» **INSTRUCTIONS FOR THE TASK**:
For each line below that contains the string "waiting", copy that line.
───── SOURCE RECORDS ─────
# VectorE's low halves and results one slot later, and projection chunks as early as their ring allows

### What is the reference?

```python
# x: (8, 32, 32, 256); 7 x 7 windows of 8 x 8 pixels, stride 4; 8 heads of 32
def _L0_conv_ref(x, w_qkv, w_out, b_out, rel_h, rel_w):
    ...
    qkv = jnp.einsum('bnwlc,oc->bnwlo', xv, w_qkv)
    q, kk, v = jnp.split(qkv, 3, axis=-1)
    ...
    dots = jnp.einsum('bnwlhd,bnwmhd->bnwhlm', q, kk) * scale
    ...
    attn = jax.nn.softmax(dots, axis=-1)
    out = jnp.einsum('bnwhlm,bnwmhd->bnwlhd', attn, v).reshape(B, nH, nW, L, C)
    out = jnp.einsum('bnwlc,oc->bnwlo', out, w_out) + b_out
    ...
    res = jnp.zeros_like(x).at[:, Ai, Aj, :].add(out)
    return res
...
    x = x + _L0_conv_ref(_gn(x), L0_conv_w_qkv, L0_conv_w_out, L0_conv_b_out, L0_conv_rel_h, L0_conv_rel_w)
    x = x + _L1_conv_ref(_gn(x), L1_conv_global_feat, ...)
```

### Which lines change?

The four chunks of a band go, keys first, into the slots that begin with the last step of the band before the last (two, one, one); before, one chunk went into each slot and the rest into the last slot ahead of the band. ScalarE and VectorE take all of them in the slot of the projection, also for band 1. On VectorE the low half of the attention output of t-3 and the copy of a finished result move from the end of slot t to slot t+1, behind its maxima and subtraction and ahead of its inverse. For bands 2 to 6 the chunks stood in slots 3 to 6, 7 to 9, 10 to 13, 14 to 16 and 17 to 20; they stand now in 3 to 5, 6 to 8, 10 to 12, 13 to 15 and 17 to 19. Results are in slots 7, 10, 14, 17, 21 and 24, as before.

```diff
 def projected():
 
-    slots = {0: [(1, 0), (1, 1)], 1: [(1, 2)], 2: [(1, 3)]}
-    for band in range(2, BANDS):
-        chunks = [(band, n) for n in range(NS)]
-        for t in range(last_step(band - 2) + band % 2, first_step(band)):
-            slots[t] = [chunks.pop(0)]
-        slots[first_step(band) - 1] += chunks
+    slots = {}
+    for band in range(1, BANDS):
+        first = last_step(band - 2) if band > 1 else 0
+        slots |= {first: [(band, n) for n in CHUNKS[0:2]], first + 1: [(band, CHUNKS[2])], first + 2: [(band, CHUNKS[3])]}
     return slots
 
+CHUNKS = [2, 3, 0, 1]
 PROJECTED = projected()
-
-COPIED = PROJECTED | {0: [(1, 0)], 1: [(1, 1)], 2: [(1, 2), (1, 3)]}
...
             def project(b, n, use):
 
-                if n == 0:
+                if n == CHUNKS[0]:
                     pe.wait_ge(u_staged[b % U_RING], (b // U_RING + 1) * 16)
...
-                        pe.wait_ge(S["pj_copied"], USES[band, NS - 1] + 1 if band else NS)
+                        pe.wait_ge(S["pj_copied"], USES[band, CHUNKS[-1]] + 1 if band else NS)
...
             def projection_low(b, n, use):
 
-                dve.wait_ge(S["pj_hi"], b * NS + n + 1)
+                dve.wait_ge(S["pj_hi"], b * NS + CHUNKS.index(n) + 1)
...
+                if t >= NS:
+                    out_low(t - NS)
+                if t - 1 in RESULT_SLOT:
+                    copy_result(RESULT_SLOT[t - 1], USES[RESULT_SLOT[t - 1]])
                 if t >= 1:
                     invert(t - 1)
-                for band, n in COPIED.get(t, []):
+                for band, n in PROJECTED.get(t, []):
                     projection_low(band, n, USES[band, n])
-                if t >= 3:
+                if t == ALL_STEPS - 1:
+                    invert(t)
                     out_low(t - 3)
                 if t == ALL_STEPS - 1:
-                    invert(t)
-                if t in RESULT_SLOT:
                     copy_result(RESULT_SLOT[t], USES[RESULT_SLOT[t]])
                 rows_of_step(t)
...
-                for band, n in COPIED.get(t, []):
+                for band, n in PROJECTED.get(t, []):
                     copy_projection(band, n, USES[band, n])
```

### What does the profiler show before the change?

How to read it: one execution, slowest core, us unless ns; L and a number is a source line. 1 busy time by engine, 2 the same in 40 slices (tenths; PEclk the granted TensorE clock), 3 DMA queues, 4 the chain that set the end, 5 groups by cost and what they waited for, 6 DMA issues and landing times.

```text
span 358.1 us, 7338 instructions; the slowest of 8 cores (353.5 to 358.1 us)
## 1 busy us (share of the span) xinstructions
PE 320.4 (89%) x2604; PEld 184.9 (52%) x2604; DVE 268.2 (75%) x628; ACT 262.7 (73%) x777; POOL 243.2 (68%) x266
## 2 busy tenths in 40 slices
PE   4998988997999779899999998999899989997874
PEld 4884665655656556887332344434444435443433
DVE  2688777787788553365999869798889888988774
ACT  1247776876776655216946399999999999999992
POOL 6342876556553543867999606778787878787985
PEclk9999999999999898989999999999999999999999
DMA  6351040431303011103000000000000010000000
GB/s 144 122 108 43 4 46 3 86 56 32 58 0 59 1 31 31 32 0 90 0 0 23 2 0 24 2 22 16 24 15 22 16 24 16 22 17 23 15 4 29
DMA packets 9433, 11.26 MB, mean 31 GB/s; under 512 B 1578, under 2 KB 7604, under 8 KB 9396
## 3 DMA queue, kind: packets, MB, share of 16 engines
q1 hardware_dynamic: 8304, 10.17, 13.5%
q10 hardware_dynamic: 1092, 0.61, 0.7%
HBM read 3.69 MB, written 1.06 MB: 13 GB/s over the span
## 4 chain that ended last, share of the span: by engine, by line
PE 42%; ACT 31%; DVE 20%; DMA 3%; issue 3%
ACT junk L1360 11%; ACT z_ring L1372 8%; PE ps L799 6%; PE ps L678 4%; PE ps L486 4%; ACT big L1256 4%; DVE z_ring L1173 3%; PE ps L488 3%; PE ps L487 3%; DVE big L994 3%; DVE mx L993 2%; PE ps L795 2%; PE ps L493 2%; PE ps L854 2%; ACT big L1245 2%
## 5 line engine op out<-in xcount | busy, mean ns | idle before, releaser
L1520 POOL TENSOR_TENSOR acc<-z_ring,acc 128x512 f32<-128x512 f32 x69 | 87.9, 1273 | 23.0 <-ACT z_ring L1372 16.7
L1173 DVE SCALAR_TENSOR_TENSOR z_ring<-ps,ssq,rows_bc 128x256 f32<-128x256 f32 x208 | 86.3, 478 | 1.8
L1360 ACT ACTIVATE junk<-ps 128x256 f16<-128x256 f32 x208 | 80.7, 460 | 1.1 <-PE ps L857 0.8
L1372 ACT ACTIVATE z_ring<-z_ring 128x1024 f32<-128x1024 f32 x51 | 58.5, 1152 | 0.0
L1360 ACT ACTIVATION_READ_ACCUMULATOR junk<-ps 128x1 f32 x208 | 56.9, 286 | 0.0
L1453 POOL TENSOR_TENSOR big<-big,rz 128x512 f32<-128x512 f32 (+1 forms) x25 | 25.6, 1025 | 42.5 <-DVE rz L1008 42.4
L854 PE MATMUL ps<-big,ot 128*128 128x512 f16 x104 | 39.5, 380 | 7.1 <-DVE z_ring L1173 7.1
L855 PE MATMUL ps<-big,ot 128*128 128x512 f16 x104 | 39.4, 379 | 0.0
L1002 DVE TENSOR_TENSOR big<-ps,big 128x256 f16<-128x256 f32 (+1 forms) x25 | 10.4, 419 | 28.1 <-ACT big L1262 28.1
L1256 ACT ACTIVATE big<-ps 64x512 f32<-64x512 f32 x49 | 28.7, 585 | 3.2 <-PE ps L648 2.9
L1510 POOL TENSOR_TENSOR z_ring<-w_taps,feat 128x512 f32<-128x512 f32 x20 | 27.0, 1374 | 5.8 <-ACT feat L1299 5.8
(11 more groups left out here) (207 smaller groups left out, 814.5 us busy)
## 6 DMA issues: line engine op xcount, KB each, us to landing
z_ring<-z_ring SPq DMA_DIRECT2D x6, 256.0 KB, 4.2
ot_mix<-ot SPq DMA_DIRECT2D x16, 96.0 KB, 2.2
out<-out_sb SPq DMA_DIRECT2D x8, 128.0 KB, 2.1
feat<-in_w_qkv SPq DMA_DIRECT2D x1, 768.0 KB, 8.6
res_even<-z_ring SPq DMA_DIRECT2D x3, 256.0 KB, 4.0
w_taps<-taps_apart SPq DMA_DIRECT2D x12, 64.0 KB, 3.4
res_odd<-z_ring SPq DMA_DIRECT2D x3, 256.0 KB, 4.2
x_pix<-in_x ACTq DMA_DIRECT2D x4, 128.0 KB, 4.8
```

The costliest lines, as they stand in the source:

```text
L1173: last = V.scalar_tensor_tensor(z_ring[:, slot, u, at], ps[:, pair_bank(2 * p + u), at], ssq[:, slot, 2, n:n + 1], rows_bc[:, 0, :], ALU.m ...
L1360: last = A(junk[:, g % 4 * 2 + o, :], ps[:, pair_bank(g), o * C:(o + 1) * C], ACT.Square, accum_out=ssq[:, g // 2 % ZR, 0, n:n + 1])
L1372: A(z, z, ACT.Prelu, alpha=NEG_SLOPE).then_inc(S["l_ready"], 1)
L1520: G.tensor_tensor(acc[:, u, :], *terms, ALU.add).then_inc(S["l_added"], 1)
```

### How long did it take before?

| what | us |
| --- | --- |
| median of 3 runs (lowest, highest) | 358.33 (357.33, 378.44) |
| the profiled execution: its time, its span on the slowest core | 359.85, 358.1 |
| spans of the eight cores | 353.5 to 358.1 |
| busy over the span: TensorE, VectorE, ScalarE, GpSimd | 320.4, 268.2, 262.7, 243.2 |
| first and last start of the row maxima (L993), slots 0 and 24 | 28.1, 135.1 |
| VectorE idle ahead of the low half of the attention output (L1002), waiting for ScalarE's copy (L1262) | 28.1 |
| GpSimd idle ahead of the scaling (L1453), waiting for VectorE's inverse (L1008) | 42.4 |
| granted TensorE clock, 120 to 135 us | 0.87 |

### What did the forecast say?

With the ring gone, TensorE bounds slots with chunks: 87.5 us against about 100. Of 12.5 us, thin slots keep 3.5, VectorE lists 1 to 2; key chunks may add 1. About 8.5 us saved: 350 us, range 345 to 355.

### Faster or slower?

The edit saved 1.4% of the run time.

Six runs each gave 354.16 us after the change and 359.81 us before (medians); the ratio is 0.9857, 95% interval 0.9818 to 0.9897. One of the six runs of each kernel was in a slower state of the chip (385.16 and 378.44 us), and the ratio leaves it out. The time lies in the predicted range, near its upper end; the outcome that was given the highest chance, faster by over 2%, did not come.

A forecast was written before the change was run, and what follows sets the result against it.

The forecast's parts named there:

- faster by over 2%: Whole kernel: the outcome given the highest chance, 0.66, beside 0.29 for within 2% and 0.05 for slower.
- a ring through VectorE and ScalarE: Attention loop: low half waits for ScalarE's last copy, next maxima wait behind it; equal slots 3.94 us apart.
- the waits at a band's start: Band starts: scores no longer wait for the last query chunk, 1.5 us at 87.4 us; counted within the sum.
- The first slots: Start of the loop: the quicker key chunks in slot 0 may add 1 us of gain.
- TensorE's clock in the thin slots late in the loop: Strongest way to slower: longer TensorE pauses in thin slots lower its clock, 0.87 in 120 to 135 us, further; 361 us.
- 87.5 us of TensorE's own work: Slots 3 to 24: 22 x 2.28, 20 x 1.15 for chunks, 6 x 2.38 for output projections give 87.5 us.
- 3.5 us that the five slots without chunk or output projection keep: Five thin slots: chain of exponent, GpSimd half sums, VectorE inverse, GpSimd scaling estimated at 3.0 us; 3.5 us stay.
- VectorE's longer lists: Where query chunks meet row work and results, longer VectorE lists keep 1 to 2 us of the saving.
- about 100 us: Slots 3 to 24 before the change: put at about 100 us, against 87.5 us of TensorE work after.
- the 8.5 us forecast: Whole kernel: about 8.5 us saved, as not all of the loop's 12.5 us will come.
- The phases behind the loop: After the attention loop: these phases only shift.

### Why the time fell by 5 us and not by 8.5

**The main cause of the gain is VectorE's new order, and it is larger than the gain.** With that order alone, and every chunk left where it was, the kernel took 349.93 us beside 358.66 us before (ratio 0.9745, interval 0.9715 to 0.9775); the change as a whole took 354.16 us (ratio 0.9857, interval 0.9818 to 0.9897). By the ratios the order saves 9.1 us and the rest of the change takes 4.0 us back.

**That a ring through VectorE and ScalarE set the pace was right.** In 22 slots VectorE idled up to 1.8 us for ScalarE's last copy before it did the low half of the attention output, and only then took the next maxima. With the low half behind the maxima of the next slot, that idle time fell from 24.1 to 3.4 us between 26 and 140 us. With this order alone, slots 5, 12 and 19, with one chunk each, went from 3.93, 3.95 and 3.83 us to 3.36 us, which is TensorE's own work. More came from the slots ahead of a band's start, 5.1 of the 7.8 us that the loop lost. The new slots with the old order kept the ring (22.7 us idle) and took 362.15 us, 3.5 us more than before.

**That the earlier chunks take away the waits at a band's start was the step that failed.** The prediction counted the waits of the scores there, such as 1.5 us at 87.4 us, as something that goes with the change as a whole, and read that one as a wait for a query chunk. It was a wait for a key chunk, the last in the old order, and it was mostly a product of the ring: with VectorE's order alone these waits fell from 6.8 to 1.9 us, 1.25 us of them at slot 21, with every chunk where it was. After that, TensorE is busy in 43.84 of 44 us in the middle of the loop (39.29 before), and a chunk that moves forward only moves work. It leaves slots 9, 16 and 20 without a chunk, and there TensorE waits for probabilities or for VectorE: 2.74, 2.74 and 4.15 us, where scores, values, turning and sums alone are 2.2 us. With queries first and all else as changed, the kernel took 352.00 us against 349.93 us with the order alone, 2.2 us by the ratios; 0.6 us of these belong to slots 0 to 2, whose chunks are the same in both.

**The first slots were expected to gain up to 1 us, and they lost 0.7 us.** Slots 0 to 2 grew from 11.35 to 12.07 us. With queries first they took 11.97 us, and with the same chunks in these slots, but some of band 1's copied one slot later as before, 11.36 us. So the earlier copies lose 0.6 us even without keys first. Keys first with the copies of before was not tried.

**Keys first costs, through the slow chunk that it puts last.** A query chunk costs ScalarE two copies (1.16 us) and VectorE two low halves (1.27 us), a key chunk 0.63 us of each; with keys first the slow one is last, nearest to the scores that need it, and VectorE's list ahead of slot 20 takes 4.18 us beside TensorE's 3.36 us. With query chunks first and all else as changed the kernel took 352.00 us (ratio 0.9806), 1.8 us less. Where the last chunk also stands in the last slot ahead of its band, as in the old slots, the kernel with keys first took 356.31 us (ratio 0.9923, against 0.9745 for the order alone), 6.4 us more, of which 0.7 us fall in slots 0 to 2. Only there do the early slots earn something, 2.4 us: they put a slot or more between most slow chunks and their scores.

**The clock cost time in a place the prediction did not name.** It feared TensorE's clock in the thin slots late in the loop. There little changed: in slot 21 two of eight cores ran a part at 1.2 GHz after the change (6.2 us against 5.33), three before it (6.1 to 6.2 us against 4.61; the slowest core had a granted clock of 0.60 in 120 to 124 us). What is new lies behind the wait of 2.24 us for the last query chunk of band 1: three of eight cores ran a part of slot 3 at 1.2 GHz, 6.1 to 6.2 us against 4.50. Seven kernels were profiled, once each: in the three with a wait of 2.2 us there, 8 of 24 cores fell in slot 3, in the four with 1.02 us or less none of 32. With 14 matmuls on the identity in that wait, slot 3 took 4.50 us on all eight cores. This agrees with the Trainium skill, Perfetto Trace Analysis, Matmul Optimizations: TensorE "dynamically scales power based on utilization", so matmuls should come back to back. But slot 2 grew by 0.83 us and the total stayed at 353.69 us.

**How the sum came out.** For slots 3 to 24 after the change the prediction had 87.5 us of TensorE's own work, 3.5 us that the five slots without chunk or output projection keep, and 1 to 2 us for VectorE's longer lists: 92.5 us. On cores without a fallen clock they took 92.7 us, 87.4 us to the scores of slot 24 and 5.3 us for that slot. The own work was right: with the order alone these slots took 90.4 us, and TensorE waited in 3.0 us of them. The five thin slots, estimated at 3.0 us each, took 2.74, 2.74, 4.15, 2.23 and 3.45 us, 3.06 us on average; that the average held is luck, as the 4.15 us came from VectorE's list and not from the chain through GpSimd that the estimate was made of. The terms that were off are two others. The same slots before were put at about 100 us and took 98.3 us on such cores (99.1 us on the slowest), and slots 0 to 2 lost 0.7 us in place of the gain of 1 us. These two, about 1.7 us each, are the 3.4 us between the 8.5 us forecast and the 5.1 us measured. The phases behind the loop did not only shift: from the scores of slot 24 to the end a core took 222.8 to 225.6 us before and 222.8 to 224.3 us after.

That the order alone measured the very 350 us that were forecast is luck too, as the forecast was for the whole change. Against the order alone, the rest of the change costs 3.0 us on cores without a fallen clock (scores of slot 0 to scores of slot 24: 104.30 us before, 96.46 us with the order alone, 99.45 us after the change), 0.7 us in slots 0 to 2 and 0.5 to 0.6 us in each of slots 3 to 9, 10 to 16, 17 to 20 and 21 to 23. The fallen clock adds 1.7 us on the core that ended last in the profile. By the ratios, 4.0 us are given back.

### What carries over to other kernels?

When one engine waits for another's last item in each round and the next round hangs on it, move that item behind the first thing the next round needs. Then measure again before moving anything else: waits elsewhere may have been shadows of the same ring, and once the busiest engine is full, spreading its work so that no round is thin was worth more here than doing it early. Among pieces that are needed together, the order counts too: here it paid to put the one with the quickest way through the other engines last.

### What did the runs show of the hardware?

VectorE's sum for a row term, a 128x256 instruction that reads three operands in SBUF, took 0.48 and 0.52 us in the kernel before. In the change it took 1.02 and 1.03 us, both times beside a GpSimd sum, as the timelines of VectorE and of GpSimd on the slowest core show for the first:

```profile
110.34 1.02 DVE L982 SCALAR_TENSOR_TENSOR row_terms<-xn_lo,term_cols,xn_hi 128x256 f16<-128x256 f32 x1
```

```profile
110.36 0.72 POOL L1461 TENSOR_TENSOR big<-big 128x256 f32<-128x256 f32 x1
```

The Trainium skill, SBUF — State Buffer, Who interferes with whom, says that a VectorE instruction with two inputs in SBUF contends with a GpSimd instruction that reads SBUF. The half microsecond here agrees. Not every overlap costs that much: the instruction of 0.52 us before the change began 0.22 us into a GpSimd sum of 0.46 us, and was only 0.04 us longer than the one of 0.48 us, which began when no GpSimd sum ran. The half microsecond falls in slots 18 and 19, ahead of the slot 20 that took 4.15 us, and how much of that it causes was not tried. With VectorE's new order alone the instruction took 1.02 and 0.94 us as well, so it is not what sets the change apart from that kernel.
─────
» **RESPONSE AREA**:
| VectorE idle ahead of the low half of the attention output (L1002), waiting for ScalarE's copy (L1262) | 28.1 |
| GpSimd idle ahead of the scaling (L1453), waiting for VectorE's inverse (L1008) | 42.4 |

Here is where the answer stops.